The two main tunable configs for Nemotron Nano 3 are the --tensor-parallel-size (TP) and --max-num-seqs (BS). How they affect the throughput and latencies can be summarized as the following:

At the same BS, higher TP typically results in lower latencies but also lower throughput.
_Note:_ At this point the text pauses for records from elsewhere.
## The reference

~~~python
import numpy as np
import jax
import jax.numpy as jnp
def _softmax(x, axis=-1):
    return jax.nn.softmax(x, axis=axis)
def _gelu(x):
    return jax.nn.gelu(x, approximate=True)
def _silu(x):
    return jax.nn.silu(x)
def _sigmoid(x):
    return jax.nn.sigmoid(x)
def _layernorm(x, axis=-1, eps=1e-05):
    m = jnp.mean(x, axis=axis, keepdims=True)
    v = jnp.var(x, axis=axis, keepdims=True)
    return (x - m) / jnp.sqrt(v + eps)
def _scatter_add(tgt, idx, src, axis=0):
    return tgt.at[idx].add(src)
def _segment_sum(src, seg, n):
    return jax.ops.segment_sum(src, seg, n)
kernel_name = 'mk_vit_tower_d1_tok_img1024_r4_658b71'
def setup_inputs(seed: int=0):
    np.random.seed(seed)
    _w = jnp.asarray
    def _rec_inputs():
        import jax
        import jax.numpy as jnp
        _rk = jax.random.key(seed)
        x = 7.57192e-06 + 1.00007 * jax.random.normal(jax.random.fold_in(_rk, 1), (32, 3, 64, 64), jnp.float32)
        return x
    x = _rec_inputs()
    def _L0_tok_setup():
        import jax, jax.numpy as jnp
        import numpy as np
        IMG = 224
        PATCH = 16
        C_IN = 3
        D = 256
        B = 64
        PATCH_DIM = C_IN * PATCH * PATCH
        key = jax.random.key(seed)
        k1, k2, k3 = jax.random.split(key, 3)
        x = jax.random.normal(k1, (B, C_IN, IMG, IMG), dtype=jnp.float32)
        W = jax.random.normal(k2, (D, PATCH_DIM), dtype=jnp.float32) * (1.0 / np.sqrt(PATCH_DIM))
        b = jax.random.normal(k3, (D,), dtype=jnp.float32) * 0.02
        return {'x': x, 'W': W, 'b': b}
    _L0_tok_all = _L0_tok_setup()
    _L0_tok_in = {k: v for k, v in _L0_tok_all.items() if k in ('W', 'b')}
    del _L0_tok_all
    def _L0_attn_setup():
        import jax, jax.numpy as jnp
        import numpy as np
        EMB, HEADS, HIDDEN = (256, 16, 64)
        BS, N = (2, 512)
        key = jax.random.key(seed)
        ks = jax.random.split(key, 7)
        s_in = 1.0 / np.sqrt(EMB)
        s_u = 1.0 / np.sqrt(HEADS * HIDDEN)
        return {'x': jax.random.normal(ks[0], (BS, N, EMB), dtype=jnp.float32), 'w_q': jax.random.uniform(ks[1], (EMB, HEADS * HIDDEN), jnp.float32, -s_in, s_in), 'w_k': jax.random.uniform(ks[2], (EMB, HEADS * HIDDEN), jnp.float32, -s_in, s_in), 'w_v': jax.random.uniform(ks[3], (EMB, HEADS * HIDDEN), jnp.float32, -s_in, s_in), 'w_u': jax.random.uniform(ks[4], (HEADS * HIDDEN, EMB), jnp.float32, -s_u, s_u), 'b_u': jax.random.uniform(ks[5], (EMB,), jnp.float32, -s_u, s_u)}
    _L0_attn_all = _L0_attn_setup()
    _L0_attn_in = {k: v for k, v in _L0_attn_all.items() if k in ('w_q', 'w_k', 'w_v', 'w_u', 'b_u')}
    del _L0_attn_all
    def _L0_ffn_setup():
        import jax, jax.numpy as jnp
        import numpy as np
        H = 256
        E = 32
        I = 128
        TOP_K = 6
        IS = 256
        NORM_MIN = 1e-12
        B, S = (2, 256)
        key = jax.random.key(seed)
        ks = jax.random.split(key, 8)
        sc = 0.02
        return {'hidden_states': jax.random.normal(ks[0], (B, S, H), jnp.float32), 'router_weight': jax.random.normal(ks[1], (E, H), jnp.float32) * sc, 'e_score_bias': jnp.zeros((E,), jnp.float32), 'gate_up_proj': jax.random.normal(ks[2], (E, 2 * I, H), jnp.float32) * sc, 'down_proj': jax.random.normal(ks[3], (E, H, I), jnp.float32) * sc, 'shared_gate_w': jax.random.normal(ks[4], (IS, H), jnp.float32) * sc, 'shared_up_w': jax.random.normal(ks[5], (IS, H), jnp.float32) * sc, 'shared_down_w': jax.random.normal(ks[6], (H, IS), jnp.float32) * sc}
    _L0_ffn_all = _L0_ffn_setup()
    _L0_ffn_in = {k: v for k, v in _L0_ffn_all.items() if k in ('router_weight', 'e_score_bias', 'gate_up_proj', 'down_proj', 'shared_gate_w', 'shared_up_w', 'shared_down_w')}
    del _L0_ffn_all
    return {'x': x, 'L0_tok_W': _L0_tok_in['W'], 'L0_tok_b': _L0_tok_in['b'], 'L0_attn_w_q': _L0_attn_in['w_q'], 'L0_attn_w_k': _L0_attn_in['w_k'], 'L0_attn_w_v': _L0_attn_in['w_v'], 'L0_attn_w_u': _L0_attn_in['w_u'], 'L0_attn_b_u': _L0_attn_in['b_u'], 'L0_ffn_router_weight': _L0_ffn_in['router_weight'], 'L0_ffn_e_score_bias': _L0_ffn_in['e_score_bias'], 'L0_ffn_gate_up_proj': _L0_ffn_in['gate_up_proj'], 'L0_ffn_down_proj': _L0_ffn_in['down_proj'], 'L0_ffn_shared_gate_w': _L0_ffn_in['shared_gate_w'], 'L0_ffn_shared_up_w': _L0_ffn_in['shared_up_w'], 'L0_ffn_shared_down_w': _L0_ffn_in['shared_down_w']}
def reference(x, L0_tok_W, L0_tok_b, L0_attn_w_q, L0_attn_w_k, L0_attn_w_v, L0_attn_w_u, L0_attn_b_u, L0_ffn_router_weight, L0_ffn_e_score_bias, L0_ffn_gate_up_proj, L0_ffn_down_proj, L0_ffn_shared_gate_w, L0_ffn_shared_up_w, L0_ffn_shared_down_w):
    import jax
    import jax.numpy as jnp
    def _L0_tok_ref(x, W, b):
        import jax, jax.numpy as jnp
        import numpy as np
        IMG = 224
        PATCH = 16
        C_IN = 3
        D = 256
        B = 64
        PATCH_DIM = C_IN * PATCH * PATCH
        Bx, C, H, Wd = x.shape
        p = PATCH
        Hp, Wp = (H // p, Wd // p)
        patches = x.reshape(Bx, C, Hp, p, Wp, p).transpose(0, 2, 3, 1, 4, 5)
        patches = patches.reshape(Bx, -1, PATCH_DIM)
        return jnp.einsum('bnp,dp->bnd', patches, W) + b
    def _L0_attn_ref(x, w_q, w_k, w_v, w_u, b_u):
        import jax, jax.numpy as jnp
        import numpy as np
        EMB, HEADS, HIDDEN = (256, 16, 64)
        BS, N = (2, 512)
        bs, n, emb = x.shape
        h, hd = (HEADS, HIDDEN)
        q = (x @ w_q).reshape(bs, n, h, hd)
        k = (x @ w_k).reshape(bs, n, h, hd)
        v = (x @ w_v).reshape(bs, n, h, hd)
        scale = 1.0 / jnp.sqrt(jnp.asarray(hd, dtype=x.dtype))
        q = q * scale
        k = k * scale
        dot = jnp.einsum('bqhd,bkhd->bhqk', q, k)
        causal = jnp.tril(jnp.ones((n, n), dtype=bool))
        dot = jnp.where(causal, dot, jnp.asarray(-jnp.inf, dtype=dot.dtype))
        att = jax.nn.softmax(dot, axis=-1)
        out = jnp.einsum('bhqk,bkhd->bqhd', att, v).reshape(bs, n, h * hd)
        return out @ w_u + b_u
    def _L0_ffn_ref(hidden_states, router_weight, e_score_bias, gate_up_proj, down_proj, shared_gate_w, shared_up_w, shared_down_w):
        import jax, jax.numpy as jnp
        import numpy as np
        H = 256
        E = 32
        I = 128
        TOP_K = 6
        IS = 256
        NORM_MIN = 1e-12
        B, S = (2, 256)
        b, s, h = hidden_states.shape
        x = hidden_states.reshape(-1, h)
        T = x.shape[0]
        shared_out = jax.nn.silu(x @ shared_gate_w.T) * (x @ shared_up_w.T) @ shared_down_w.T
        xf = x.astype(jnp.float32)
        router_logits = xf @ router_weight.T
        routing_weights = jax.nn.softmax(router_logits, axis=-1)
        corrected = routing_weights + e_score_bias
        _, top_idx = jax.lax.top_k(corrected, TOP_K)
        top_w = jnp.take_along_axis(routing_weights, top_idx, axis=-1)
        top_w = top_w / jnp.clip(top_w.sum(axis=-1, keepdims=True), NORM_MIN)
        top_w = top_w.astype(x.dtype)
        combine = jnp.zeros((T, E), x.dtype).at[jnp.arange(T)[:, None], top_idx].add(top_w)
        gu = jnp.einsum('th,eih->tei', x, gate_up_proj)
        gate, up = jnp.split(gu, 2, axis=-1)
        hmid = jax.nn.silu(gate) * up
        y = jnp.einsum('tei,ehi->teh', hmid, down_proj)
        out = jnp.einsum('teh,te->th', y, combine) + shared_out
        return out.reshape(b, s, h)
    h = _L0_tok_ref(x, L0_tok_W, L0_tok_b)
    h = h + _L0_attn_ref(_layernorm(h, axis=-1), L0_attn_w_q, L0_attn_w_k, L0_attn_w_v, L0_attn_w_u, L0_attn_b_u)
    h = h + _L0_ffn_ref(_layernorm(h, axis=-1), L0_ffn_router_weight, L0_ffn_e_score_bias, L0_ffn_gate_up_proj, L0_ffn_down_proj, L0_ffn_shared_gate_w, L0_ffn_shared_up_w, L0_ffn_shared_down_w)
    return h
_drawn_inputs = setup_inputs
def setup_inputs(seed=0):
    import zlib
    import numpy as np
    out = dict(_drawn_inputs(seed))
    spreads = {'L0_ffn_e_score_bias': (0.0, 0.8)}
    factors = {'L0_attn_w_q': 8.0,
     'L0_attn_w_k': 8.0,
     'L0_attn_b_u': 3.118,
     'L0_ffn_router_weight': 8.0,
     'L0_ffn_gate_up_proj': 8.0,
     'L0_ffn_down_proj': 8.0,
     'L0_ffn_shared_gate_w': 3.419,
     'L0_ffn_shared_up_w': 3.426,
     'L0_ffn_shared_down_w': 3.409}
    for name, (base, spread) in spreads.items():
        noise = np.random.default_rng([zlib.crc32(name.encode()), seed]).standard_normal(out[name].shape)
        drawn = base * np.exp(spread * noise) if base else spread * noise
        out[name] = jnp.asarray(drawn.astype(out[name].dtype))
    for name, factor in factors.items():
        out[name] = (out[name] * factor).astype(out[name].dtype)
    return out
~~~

At the same TP size, higher BS typically results in higher throughput but worse latencies, but the maximum BS is limited by the amount of available GPU memory for the kv-cache after the weights are loaded.
Therefore, increasing TP (which would lower the throughput at the same BS) may allow higher BS to run (which would increase the throughput), and the net throughput gain/loss depends on models and configurations.

Note that the statements above assume that the concurrency setting on the client side, like the --max-concurrency flag in the performance benchmarking command, matches the --max-num-seqs (BS) setting on the server side.